Kebohongan yang dilakukan dengan profesional itulah yang menyebabkan terjadi banyak sekali tindakan penyelewengan kekuasaan dalam berbagai bentuk. Praktik korupsi yang makin marak dengan sangat mudah kita tangkap kebenaran logisnya.Namun, kebenaran itu menjadi seolah tidak faktual karena tidak terdapat bukti materialnya, terlebih pelaku yang diduga melakukannya sering tampil dengan mimik muka dan bahasa tubuh yang sangat santun.

Akibat itu,banyak uang negara yang hilang, tetapi jarang ditemukan koruptornya. Kalau digunakan ungkapan: “jika ada asap, ada api”, dalam konteks ini ada banyak asap,tetapi tidak ditemukan apinya. Akar penyebab semua itu adalah anggapan bahwa kesantunan adalah yang utama. Padahal yang paling utama sesungguhnya adalah kejujuran atau amanah. Itulah sebab, kepemimpinan sering diidentikkan dengan amanah. Seorang pemimpin haruslah konsisten dalam menjalankan amanat rakyat. Kesantunan tanpa kejujuran justru lebih berbahaya.

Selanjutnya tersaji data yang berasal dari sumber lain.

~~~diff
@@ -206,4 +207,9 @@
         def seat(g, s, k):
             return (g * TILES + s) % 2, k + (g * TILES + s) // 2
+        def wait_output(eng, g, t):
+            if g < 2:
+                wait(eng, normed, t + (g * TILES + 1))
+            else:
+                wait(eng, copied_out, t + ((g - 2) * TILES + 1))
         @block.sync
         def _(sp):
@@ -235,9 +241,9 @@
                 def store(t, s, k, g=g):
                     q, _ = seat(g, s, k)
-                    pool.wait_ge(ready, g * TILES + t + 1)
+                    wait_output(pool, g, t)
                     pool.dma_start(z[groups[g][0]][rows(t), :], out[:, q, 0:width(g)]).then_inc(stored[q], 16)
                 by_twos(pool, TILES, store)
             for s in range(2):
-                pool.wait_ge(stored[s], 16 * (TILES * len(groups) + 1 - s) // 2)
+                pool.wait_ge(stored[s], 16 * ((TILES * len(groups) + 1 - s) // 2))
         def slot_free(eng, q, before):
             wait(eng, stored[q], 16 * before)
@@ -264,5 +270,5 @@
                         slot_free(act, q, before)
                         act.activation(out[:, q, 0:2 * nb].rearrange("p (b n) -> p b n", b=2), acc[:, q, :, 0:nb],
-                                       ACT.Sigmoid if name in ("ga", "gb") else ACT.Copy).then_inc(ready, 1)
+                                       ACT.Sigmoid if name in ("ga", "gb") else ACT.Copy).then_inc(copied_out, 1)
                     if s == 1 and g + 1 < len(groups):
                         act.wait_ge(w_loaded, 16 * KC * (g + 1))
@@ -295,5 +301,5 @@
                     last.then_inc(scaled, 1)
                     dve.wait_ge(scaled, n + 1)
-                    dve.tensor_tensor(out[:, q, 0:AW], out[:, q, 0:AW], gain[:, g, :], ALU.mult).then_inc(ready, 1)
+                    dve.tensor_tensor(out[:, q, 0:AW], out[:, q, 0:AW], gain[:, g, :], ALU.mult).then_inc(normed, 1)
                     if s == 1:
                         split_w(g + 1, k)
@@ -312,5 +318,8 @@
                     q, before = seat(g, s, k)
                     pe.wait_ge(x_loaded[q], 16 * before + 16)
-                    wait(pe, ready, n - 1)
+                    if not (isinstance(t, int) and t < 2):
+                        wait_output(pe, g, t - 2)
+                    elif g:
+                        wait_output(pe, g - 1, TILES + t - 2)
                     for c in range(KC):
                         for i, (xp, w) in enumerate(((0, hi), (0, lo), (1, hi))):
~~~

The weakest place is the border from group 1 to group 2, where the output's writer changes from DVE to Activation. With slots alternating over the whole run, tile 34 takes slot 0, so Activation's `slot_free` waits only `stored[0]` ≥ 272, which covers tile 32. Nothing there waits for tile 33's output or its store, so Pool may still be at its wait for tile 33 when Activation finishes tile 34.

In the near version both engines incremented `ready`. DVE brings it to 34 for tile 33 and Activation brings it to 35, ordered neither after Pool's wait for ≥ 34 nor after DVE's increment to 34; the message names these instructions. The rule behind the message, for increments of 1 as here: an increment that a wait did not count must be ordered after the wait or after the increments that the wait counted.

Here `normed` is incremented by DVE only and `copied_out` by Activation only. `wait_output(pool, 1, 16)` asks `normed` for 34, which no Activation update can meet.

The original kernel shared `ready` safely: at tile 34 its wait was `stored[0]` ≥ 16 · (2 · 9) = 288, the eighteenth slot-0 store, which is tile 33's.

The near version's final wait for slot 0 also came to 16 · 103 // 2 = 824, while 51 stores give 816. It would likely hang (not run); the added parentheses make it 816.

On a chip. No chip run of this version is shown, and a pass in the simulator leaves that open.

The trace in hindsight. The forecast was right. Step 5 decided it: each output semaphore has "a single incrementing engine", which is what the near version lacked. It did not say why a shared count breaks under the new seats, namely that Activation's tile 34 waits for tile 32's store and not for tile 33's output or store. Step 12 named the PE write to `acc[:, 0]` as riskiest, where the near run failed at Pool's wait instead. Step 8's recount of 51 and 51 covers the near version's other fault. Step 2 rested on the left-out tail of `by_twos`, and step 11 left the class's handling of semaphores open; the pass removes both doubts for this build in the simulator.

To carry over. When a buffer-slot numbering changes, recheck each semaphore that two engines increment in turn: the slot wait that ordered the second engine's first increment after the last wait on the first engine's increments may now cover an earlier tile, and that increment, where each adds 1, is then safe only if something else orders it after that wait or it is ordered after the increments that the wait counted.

Kesantunan baru menjadi penting apabila kejujuran telah ada,agar kejujuran yang seringkali terasa pahit atau menyakitkan orang lain jika disampaikan secara apa adanya,bisa lebih diterima. Untungnya, kita masih memiliki pepatah-pepatah lain yang positif yang berkaitan dengan kebohongan seperti “tak mungkin kertas membungkus api”, “serapat-rapat bangkai terbungkus, baunya tetap tercium juga”, dan yang lainnya. Namun,pepatah yang terakhir tersebut tidak memiliki daya dorong untuk membuat masyarakat aktif.

Mereka menjadi apatis karena pepatah tersebut membuat mereka berpandangan bahwa sebuah kebohongan tidak perlu diungkap karena akan terungkap dengan sendiri. Itulah yang menyebabkan para pembohong semakin merajalela. Dengan kekuasaan dan uang yang mereka miliki, mereka dapat membungkus ketidakmampuan mereka dengan iklan yang sangat masif sebagai seolah-seolah pemimpin atau pejabat negara yang berhasil. Padahal sesungguhnya mereka belum melakukan sesuatu yang signifikan, yang setimpal dengan segala fasilitas yang mereka dapatkan sebagai pemimpin dan penyelenggara negara.

Karena itu, dibutuhkan pepatah-pepatah baru yang bisa membuat masyarakat memiliki semangat untuk mengungkap setiap kebohongan yang dilakukan oleh pejabat negara agar mereka tidak hanya menebar pesona, tetapi juga segera memulai kerja nyata. Wallahu a’lam bi al-shawab.